I think most of the readers here are misinterpretting what is happening. I don’t believe that SuSE agrees that there is SCO IP in Linux. I think SuSE is saying that even if there is, they have cross-licensing agreements that protect them from legal actions by SCO (namely: the right to use SCO ip in their products). The point of the agreement was to make United Linux better of course, but it may also protect SuSE, and that is what they are hoping for.
I personally believe/hope that SCO will never get the chance to go after SuSE and Redhat anyways, but you never know. I really doubt SuSE would ever side with SCO on anything like what they are doing now though.

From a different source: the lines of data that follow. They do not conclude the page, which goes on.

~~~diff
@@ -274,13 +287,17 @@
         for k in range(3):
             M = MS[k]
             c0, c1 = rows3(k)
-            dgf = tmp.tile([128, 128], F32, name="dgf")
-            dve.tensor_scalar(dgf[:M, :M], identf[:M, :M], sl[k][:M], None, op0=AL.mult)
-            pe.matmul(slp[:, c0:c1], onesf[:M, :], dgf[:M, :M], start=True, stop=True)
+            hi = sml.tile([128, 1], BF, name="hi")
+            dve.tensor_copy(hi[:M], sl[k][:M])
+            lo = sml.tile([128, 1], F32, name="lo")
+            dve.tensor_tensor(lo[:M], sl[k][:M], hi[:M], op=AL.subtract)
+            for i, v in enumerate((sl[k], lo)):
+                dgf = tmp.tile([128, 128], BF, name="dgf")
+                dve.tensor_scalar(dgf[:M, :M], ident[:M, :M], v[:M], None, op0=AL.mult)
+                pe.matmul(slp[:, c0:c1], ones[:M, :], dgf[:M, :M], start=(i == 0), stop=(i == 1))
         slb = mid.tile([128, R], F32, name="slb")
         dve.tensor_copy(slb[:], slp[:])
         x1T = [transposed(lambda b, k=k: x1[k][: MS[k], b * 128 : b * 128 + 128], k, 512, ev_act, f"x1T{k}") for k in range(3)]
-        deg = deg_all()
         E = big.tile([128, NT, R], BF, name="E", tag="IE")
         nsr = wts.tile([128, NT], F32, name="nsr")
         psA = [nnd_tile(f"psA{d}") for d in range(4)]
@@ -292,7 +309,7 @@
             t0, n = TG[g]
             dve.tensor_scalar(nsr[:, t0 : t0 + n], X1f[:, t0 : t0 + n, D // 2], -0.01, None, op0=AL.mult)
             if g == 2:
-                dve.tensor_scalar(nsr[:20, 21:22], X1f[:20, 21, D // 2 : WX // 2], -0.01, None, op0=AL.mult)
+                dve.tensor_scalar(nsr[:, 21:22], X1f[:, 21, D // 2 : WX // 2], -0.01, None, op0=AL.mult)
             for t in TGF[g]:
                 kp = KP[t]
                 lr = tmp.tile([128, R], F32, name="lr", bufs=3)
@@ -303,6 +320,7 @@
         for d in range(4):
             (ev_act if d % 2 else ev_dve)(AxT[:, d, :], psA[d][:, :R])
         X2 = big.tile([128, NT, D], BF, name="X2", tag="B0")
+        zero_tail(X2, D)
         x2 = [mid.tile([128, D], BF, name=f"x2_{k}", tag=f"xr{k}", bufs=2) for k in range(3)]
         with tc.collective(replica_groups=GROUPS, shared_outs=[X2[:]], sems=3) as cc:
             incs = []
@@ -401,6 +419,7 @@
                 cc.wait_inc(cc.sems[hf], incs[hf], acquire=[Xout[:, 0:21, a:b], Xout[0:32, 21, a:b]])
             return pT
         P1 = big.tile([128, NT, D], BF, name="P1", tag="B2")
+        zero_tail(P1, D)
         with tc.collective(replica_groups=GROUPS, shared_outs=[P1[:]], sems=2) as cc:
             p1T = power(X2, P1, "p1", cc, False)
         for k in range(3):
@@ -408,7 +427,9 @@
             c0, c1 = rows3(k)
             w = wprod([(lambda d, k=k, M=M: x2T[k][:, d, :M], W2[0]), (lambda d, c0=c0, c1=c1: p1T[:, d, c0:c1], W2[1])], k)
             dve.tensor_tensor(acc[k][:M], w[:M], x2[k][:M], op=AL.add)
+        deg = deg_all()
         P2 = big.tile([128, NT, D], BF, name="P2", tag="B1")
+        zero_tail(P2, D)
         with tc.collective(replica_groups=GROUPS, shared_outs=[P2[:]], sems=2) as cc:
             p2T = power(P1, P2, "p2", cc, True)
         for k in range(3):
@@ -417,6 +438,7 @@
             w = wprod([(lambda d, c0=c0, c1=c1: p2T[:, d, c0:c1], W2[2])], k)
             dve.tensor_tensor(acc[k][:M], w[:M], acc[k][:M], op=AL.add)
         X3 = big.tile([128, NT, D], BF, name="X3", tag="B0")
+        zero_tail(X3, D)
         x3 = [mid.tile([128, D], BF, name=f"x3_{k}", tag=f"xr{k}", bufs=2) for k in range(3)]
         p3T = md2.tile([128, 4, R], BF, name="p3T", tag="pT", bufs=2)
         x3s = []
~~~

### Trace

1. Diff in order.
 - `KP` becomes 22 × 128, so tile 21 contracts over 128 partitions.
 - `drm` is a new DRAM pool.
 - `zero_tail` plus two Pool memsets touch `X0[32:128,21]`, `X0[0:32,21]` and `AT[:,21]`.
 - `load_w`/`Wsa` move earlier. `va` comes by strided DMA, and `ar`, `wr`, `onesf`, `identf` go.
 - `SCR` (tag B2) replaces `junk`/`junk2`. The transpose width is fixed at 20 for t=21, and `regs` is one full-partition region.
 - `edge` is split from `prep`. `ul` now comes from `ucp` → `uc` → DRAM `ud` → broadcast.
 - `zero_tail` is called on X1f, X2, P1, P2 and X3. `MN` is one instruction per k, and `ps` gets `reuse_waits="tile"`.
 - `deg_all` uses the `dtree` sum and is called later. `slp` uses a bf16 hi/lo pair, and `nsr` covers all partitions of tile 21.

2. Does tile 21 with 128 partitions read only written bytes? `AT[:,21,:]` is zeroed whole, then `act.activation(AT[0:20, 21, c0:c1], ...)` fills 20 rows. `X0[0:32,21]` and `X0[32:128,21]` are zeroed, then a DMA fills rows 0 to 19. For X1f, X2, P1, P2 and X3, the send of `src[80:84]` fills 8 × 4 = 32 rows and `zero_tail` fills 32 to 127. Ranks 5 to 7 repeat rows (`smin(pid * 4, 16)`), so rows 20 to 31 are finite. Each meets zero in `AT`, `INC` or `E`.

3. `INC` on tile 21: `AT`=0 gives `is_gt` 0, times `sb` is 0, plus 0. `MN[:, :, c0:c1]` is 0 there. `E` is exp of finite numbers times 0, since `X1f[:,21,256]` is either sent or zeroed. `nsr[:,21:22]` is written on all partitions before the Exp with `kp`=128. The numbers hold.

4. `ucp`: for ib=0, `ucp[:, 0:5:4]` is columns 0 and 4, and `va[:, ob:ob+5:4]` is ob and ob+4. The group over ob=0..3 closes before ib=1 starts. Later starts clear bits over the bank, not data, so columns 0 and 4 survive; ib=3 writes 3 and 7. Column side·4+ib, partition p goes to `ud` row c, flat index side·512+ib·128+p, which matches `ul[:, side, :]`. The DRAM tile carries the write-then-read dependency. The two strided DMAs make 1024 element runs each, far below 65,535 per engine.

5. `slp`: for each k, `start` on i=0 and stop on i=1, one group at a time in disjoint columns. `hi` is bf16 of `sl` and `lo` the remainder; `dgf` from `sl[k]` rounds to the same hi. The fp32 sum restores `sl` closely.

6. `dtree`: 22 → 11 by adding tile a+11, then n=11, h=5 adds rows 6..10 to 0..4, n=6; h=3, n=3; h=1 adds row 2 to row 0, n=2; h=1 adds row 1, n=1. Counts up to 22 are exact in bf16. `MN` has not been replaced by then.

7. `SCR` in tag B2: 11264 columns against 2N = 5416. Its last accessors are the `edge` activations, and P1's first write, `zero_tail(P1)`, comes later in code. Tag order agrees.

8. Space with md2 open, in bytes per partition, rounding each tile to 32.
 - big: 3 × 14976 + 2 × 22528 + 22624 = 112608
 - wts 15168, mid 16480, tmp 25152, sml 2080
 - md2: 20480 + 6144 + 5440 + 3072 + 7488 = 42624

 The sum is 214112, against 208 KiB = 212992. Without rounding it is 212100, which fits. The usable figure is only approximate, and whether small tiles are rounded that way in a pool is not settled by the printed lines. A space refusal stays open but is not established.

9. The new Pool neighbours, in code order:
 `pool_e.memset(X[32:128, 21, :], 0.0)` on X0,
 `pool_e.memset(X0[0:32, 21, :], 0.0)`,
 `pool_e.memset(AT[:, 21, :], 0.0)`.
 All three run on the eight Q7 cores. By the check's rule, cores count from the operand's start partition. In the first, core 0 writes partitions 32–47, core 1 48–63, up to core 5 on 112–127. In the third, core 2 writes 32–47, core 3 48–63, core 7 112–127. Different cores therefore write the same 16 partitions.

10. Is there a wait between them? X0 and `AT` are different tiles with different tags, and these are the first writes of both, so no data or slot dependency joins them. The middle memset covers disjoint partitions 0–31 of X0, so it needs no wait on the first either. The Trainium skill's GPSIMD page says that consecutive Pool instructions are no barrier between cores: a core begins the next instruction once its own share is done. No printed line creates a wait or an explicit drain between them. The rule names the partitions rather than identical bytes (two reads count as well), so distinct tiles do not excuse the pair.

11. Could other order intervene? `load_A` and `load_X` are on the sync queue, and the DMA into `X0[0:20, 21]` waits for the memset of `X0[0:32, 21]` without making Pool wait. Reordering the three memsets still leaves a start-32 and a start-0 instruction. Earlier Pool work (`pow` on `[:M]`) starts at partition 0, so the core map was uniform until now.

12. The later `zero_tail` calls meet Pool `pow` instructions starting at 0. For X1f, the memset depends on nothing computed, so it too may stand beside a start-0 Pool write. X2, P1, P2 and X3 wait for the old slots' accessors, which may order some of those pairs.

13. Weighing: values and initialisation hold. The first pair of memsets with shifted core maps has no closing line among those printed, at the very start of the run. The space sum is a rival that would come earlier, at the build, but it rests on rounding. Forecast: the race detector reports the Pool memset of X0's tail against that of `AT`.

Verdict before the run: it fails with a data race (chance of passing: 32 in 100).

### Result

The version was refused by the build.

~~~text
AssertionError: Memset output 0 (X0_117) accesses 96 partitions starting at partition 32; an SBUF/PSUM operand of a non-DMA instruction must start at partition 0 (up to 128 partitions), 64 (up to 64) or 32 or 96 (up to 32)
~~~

SCO has itself released all the kernel code as a part of its own Caldera distribution under the GPL license.
By doing so, they have given up all the rights they might hold to that code or any part of it.
Can they AFTERWARDS go saying that part of that code is in fact under their specific license and that anybody who has taken it, might face a legal action?
besides ibm and redhat are there any linux companies you would trust your money to? Nah, clean up the garbage, damn german people too.
Good. Unix is a copyrighted work. They should protect their code and sue away the common crooks. That might have been my code they stole.
“When the still SCO conspires an armour
And her sullen and aborted
Currents breed tiny IP monsters,
True Coding is dead”
Substitute Science, Progress, Innovation for Coding
and this little “with apologies” to Jim Morrison’s “Horse
Latitudes” pretty much says it all.
If 30 years later we still have to worry about the
IP rights of the original ATT Unix code something is
very wrong. This will encourage more energy is going to be put into checking and prosecuting for patent and copyright violations than actually doing something new.
IOW, IP will lead to innovation gridlock not progress.